CU-Boulder's Glenn Miller Archive Receives Major Gift Including Seldom-Heard Music
May 1, 2007
The University of Colorado at Boulder's extensive and well-known archive of 1930s and 1940s big band-era great Glenn Miller just got better with the addition of a major collection of artifacts from the estate of the late Richard C. March.
A longtime member of the Glenn Miller Society in England, March's collection includes numerous reels of Miller recordings, as well as books, manuscripts, records, photographs and posters of the famed musician. March died in November 2005.
"It is a magnificent collection," said Alan Cass, founder and longtime curator of the American Music Research Center's Glenn Miller Archive on the CU-Boulder campus. "It is one of the finest, personal, private collections in the world, and Mr. March was also a producer of recordings of big bands and, in particular, Glenn Miller in England."
The collection arrived at CU-Boulder this spring from England in two crates, each weighing 1,800 pounds.
"It is with great pride that the March family has donated his extensive collection to the Glenn Miller Archive," said Patricia March, the wife of Richard March. "May it enrich those that wish to study, but most of all, enjoy it.
"I am sure that Richard would be very proud that his treasured collection is to be housed in such a prestigious institution as the University of Colorado where future generations can both access and appreciate it," she said. "I, my daughter Ann and my son Alan hope that it will bring great pleasure to many."
One of the highlights of the newly acquired collection is the radio broadcasts, according to Cass.
"Miller recorded many of his radio broadcasts, and the collection contains some uncirculated material," Cass said.
The Miller archive at CU-Boulder came about by chance in 1969 when Cass, who is distantly related to Miller as a second cousin of his late wife Helen, asked the campus alumni magazine to run a short story about the new archive. The hope was to have people who went to school with Miller donate their memorabilia.
"Little did we know at the time but one of our alumni that received the magazine was a staff writer for United Press International," Cass said. "They didn't contact us but the next thing we knew they had run a story worldwide on the UPI wire and things started to arrive for the collection.
"It was a very humbling experience. I would receive maybe a tattered photograph from a fellow who said he had taken this picture at the Miller Army Air Force band in England just before he shipped out," he said. "And it had meant so much to him that he had saved it through all these years and felt that this was a good place to add this memento because he thought that it helped him get through the war experience."

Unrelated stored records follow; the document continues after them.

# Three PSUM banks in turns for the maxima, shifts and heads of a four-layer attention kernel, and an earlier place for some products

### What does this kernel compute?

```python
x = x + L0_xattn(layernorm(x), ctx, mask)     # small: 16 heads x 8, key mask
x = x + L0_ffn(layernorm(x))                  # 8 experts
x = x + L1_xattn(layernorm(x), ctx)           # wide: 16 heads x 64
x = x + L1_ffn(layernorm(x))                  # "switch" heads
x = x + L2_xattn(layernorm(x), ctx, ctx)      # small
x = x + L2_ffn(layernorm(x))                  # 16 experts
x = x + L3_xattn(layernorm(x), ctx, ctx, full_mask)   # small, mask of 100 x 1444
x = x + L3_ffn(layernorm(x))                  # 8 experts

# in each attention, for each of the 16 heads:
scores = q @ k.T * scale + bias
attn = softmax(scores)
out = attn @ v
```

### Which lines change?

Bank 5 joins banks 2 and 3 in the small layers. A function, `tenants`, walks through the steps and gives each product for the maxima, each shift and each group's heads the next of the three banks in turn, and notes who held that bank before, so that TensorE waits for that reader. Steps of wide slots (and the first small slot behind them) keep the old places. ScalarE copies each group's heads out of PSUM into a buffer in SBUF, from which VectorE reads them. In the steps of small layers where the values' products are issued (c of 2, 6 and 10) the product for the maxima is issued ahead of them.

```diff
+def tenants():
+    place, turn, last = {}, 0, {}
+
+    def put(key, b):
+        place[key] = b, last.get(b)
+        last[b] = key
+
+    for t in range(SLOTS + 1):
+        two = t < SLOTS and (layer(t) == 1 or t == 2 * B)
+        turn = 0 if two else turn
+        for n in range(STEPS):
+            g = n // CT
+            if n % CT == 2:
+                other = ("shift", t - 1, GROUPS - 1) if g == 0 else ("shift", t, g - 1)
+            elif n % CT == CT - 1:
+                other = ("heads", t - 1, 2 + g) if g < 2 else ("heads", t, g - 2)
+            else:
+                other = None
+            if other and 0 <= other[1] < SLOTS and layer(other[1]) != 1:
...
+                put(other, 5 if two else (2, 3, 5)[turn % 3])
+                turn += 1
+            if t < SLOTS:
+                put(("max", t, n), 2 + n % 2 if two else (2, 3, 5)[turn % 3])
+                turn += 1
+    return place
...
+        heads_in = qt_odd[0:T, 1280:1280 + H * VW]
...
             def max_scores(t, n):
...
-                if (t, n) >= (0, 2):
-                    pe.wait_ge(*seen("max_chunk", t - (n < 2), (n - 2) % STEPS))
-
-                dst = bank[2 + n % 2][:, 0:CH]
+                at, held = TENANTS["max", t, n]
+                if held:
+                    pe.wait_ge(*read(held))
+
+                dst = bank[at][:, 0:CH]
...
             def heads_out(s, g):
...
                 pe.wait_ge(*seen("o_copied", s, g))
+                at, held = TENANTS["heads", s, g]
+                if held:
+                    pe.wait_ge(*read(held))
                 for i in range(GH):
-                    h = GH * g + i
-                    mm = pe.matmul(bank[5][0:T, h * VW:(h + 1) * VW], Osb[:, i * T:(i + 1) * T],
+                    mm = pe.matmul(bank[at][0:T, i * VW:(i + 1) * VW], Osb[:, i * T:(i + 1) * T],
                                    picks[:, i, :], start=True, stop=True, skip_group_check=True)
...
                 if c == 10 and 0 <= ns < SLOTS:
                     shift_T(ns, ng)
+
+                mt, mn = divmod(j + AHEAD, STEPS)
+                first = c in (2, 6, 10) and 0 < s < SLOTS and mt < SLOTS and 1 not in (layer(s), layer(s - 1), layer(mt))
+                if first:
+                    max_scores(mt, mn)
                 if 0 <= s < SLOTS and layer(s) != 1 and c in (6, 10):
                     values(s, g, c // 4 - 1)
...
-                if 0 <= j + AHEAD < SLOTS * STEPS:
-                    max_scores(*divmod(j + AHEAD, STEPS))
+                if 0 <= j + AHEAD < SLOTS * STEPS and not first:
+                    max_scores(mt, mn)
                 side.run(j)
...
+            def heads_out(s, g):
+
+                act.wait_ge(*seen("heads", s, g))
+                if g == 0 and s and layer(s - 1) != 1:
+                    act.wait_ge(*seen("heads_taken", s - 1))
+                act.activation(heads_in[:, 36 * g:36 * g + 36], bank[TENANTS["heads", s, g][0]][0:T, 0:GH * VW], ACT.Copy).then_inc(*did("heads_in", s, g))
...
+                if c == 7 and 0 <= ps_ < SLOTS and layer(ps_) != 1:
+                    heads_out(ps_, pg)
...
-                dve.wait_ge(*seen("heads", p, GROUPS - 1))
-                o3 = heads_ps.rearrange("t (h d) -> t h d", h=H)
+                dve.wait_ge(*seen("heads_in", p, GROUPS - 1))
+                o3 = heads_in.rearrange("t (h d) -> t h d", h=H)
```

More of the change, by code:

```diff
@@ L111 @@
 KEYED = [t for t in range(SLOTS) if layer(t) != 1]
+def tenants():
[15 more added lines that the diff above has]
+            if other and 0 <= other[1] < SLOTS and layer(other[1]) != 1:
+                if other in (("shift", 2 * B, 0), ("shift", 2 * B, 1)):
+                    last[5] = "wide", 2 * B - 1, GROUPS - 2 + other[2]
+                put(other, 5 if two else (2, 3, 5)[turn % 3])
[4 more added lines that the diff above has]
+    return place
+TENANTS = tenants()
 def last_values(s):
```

Today the university is home to one of the most extensive Glenn Miller archives anywhere in the world, and is recognized by the Miller family as a repository. The only archive that is close in size and content is the Air Force Museum at Wright-Patterson Air Force Base in Dayton, Ohio, which focuses on Miller's military life, according to Cass.
What was once a small display case in a corner of the University Memorial Center now includes the first Gold Record ever given to a recording artist to signify the sale of over one million records, two of his four trombones known to exist today, all of his studio recordings and thousands of photographs, posters and letters.

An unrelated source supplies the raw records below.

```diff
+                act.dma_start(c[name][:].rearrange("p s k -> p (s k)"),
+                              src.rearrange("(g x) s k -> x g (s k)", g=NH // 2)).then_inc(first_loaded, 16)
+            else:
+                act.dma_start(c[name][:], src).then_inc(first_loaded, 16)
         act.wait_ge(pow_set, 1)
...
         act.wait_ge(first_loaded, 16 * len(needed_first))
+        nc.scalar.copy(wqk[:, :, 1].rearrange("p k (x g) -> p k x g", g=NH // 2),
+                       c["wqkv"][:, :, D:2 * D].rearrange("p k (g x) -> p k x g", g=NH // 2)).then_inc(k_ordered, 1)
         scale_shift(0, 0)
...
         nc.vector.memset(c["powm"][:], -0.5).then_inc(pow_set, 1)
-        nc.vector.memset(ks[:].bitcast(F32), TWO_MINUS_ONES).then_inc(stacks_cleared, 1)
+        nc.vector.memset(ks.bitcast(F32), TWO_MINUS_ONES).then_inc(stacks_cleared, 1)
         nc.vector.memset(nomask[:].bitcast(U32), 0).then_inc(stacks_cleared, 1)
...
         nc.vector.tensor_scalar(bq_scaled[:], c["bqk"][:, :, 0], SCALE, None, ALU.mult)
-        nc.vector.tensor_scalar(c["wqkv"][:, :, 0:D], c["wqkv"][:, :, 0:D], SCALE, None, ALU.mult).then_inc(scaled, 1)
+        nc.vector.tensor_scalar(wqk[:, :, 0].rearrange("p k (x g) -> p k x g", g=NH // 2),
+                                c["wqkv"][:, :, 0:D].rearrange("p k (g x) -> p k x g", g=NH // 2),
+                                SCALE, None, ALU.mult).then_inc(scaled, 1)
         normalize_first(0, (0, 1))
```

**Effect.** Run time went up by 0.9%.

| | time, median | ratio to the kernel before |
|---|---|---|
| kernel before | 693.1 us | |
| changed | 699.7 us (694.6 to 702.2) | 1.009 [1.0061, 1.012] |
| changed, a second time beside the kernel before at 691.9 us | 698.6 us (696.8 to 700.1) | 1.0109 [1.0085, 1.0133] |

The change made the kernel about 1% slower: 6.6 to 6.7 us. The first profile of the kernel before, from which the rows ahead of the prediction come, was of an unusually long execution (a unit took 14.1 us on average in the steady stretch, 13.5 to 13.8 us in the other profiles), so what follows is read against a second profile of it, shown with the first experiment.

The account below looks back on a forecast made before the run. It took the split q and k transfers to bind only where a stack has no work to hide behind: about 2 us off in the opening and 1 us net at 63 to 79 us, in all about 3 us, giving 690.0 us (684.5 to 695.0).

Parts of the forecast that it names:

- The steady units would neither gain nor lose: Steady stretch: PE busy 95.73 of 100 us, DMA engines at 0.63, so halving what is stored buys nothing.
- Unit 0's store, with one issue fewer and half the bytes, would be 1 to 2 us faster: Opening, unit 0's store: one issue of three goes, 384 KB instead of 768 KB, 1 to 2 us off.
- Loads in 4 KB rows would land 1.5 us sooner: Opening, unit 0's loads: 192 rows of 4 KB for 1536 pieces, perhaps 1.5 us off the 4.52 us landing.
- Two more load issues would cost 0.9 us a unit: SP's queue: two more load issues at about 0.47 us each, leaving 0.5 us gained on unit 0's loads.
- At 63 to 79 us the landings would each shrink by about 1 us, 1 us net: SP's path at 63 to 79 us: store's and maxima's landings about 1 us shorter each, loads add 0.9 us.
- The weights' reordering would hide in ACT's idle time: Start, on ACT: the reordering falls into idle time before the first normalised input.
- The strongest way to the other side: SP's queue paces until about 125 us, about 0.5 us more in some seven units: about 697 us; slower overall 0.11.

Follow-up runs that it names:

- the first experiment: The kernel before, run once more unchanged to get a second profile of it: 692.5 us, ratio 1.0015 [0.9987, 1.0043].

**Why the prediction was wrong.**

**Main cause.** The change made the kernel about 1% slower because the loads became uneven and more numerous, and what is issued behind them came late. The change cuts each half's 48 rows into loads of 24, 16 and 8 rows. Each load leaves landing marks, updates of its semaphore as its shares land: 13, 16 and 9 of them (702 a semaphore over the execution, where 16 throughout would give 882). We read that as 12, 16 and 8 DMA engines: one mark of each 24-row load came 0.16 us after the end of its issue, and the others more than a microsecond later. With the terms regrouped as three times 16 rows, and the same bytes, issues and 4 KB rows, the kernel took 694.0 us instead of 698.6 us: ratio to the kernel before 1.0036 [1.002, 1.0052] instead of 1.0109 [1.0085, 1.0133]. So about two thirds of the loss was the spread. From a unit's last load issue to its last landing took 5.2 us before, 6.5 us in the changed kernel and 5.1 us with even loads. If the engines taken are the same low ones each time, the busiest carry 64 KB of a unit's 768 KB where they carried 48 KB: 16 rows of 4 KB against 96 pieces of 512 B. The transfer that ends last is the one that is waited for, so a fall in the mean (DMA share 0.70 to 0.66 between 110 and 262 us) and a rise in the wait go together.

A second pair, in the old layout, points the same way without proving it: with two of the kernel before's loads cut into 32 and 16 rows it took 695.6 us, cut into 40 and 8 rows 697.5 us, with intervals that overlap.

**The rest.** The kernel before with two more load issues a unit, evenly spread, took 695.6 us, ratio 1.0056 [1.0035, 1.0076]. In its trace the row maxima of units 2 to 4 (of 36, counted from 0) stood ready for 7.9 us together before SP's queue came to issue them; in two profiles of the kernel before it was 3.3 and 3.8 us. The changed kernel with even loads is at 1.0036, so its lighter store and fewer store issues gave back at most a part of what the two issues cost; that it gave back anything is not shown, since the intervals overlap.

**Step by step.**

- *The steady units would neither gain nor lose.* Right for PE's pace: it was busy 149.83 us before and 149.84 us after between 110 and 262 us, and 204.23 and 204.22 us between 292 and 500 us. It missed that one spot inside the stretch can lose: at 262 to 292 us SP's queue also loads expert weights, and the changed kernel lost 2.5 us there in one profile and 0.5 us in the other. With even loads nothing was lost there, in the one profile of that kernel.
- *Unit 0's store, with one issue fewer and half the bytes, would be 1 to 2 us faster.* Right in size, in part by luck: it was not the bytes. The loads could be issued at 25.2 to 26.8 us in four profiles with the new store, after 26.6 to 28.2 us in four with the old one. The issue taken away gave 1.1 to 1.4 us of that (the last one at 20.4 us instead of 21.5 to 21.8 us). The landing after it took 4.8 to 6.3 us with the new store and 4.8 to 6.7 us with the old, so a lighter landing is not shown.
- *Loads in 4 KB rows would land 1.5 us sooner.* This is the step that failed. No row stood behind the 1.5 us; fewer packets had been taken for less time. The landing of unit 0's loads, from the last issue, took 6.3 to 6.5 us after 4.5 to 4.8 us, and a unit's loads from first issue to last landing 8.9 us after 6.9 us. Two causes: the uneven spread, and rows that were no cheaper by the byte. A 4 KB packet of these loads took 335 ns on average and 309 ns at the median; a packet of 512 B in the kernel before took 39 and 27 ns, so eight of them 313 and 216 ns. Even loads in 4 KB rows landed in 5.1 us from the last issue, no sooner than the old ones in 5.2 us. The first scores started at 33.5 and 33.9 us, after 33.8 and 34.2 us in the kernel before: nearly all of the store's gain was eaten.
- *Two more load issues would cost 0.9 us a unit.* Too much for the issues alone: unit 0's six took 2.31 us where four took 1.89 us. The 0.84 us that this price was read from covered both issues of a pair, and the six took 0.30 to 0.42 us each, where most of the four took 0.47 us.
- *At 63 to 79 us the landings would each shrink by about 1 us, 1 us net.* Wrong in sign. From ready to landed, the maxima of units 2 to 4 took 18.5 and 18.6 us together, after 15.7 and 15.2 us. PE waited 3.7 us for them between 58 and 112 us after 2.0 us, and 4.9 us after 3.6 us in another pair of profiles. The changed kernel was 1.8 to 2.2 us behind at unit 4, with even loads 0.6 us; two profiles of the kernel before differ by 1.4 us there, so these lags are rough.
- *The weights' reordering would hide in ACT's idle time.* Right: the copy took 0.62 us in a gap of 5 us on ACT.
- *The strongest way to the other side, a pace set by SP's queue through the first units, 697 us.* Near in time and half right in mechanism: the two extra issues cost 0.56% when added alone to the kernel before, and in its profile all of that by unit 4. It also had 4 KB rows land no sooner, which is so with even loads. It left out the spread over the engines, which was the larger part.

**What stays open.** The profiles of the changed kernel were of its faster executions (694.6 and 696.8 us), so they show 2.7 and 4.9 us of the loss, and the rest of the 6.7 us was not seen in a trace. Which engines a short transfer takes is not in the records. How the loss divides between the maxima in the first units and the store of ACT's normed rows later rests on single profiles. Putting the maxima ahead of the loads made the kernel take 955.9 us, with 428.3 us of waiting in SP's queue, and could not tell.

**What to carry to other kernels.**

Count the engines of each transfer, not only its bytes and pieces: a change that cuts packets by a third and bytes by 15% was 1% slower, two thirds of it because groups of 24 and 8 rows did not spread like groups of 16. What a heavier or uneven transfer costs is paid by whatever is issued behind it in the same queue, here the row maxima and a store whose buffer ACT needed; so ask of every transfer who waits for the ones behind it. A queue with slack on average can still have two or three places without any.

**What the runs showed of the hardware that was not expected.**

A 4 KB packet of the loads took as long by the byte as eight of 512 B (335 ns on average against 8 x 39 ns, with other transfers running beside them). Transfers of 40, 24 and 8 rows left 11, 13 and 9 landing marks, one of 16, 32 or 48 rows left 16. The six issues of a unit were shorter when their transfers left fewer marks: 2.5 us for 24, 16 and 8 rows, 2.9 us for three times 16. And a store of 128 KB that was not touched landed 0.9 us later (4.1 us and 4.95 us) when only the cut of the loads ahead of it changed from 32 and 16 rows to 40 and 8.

The collection also includes material from other big bands including Benny Goodman, Duke Ellington, the Dorsey Brothers, Artie Shaw, Shep Fields, Count Basie and Harry James.
"We have artifacts that are museum quality, but we like to think of ourselves as an archive and research facility as well," Cass said.
Miller attended CU-Boulder in 1923, and though he did not graduate, he and his wife Helen, a CU alumna, always thought of Boulder and CU as home, according to Cass.
"They had a real love affair with the university over those many years," he said.